In the meantime, a generation of young gay men has grown up with little or no memory of the devastating effects of Aids. In the 1980s it was common to see painfully wasted bodies in wheelchairs on the streets of San Francisco. But for many young people now coming of age the only experience of seeing a gay man afflicted with Kaposi's sarcoma - the blotchy facial disfigurement linked to Aids - is the Tom Hanks movie Philadelphia.

Not only has the new generation grown careless about the use of condoms, there has been a full backlash against them and against the notion of safe sex. In San Francisco, private clubs have sprung up devoted to "barebacking", the term most frequently used for unprotected anal penetration.

On the fringes of the gay community, there is even a grim fascination with seeking out HIV-positive partners. Internet chat sites feature conversations between "gift-givers" (infected men seeking uninfected partners) and "bug-chasers" (the reverse). There have been instances of Russian roulette parties, at which uninfected men randomly have sex with each other and with a another , unidentified, HIV-positive partner.

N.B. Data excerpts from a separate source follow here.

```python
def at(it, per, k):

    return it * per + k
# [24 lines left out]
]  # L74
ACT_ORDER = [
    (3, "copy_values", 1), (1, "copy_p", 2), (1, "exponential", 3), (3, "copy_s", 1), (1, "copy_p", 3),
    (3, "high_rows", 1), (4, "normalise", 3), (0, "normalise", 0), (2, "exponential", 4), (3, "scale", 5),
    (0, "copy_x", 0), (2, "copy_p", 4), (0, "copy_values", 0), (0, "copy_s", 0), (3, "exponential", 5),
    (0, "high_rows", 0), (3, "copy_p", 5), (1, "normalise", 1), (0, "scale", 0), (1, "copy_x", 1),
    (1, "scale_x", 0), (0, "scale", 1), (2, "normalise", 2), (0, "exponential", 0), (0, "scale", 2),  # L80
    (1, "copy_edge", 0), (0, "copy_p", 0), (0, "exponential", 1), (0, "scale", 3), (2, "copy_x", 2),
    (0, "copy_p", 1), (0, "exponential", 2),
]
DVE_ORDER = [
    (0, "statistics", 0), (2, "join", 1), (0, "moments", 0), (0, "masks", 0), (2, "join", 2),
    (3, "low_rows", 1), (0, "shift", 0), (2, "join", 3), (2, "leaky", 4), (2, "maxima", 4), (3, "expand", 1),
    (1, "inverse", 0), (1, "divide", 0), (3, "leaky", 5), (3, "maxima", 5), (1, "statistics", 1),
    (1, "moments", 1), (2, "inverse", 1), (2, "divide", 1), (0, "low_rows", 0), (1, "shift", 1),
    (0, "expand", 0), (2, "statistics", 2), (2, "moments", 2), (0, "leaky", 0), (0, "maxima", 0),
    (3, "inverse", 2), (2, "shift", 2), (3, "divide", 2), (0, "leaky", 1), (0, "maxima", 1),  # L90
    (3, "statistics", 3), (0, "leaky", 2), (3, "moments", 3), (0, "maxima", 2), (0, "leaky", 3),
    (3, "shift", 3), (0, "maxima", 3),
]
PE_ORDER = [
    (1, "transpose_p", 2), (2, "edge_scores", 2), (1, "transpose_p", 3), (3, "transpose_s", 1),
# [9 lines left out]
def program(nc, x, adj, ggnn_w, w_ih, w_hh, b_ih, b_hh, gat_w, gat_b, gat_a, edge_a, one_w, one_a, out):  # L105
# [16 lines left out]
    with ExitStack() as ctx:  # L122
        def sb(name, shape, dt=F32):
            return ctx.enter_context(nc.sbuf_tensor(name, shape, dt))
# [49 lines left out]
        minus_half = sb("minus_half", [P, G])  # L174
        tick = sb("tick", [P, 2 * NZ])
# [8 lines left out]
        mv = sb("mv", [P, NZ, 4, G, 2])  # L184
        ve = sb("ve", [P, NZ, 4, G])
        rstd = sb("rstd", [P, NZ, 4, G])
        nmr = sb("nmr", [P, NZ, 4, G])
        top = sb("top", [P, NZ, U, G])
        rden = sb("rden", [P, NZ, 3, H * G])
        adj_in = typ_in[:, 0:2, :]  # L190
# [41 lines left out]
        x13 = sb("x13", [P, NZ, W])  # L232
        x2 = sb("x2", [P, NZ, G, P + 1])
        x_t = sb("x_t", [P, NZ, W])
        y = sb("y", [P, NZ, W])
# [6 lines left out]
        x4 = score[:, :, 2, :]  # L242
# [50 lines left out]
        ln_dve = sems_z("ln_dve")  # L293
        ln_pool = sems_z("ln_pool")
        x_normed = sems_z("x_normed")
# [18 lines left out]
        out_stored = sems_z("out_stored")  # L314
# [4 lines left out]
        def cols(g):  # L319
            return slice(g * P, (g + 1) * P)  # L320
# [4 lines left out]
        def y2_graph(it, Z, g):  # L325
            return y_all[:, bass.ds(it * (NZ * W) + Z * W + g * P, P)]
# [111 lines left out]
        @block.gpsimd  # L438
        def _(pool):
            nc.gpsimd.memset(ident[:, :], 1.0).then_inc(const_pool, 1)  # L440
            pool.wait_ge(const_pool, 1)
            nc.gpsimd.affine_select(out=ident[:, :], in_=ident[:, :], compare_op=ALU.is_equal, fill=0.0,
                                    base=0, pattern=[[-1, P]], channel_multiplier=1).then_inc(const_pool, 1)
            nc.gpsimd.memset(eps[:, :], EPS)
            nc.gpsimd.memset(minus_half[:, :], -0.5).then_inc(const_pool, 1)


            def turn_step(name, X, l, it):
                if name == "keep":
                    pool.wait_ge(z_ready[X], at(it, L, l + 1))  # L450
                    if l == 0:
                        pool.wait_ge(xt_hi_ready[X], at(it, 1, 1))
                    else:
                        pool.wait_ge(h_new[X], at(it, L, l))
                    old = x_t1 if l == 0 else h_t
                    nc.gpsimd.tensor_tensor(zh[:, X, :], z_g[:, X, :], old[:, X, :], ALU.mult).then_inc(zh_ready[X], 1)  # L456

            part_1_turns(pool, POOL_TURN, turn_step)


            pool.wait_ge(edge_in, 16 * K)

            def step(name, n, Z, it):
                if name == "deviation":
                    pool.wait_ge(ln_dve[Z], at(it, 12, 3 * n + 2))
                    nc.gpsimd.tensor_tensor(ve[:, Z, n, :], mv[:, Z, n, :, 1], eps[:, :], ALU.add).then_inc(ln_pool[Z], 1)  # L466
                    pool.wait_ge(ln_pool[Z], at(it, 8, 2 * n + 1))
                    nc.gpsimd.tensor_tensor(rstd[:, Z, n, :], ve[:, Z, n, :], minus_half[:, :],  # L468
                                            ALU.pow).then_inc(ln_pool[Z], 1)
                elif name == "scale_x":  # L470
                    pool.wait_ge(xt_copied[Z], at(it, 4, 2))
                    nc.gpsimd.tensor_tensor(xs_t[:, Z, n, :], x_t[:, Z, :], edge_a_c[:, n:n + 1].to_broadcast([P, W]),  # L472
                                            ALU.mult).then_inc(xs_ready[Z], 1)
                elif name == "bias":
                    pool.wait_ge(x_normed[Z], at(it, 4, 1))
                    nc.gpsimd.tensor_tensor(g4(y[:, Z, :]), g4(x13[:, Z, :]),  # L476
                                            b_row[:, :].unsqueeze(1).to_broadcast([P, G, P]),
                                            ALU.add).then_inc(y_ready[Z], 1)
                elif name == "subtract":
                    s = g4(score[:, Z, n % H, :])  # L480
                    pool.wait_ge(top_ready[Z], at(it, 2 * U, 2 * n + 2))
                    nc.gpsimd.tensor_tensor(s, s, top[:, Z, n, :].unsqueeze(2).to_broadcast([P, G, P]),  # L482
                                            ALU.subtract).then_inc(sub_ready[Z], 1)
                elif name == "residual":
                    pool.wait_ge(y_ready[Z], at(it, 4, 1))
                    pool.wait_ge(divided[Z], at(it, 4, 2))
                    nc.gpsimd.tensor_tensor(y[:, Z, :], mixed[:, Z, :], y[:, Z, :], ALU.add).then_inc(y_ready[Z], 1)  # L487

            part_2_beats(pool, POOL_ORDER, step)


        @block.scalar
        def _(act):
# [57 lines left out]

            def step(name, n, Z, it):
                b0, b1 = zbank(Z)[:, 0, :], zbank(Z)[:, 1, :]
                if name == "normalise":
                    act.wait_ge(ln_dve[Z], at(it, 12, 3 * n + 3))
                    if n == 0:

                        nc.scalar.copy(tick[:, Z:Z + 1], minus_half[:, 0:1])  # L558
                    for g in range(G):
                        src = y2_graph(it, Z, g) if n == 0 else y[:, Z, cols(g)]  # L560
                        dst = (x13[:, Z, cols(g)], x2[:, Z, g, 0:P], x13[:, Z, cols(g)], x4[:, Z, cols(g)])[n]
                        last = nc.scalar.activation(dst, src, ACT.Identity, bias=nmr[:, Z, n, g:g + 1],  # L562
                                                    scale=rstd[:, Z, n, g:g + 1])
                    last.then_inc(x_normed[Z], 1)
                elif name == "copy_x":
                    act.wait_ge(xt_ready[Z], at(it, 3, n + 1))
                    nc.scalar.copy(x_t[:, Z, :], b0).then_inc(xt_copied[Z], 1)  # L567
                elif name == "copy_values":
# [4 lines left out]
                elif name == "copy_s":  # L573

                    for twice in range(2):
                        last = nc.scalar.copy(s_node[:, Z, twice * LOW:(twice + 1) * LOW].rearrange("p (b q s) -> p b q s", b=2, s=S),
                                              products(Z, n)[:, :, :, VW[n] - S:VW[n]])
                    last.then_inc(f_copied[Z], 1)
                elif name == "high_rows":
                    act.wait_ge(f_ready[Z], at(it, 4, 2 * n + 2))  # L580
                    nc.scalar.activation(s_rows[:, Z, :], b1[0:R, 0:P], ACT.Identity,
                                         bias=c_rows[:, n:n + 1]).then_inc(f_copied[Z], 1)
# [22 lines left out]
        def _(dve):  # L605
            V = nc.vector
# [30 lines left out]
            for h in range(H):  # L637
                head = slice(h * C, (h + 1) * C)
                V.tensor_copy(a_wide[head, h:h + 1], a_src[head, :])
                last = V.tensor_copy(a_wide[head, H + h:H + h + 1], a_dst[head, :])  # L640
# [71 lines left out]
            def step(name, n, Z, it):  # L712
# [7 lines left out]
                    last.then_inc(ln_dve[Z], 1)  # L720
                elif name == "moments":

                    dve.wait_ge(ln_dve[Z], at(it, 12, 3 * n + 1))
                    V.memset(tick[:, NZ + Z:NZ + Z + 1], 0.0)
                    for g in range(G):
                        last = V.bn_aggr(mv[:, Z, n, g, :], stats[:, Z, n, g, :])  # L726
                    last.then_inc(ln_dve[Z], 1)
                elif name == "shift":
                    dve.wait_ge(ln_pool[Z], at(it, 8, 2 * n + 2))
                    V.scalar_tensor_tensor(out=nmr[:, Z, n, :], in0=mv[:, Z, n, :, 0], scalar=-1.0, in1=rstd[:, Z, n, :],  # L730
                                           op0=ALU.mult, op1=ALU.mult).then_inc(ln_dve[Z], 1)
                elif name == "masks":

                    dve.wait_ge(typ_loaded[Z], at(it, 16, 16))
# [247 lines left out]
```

According to experts, this self-destructive trend is both an act of rebellion against the safety-first philosophy of the older generation and also the result of failed public policy. Eric Clarke, an English professor at the University of Pittsburgh specialising in gay and lesbian studies, believes there has been too much emphasis on establishing stable monogamous relationships - something that is of little interest to young men first coming out - and too little on the need to take precautions with multiple partners.

The anti-retroviral drugs have not just been misunderstood by the gay community, Professor Clarke asserts; they have also led to a massive reduction in funding for anti-Aids advocacy groups and a consequent fall-off in public awareness. It certainly has not helped that the mainstream media has virtually dismissed Aids as a serious health issue in the US and come to associate it almost exclusively with Africa.

The resurgence of HIV appears to be restricted to gay men, with HIV rates among intravenous drug users dropping by 50 per cent over the past four years, and remaining stable in the heterosexual population. But drugs remain a serious danger. The rate of new HIV infection among gay men who inject drugs is twice as high as it is among those who do not, according to the San Francisco figures. And even if the drugs themselves are not causing the infection, their use can lead to a less cautious, more fatalistic attitude.

A young drug user told the San Francisco Chronicle this week : "A term you hear sometimes is 'You're going to get it anyways'. I don't agree with that. But it's out there."